From Publishers Weekly

Had George Custer been killed at Appomattox, writes the author, he would have been remembered only as the great cavalry general who ranked next to Sheridan in the Union Army. At 23, the "Boy General" combined audacity, courage, leadership and an uncanny instinct for striking the critical blow in battle. By contrast, his reputation as a frontier commander was tarnished, and his claim to immortality rests on the debacle at the Little Big Horn. Utley, former chief historian and assistant director of the National Park Service, has written extensively about military action in the West. Here he examines the man behind the legenda man of contradictions who inspired devotion or hatred but not indifference. Custer's quest for money led to shady deals and probable kickbacks; he faced a court-martial and was suspended from the Army for a period. Utley gives a detailed picture of the frontier Army and the events that led up to the Last Stand. He refutes the notion that the battle was an act of bravado to secure personal glory for Custer. Rather, he argues, it was bad luck. Nobody expected the Indians to stand and fight; other companies mismanaged intelligence, and all of them underestimated their opponents.
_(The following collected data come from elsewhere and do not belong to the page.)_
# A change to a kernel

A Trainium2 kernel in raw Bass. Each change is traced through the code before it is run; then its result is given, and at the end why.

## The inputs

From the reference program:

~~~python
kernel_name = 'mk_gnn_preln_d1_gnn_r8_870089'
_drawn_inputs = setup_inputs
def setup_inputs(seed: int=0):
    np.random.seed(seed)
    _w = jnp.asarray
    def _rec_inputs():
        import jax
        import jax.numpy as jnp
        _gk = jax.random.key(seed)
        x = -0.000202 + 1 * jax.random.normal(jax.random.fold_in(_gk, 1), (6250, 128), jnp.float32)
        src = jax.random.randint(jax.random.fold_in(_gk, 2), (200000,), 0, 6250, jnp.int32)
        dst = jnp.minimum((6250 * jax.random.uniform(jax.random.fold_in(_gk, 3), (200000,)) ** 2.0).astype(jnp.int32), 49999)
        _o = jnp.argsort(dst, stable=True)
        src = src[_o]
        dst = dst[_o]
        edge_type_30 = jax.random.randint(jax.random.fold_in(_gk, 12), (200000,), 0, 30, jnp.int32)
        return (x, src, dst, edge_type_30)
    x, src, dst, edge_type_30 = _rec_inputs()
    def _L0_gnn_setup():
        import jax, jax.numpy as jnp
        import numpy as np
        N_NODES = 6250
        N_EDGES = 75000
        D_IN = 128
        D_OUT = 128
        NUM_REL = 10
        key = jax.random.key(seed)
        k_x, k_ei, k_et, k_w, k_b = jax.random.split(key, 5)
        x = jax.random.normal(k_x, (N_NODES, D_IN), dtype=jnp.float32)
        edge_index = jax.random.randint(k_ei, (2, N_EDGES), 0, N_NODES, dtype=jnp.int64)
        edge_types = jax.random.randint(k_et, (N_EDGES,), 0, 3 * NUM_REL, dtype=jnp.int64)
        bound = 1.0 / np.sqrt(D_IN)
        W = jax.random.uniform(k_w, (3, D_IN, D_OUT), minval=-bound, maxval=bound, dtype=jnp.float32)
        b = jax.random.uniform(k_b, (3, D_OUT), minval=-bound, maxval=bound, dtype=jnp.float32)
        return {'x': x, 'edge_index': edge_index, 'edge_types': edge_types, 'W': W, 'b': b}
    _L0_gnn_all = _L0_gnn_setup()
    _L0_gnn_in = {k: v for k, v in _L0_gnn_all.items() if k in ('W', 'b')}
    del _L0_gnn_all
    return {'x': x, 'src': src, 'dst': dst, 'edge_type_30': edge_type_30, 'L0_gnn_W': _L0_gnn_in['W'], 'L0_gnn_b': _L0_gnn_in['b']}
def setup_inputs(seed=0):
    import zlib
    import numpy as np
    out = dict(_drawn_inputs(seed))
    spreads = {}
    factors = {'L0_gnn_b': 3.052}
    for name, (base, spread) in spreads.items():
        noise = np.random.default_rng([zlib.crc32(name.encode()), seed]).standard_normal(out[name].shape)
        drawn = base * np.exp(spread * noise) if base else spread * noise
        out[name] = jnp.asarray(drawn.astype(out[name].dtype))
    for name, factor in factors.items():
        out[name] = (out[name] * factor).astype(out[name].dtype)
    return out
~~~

Utley makes a plausible case. This is heady material for western and military buffs. Illustrations. 13,500 first printing; BOMC and History Book Club selections.
Copyright 1988 Reed Business Information, Inc. --This text refers to an out of print or unavailable edition of this title.

From the Publisher

When first published in 1988, Cavalier in Bucksin received the 1989 Western Heritage Wrangler Award for Outstanding Nonfiction.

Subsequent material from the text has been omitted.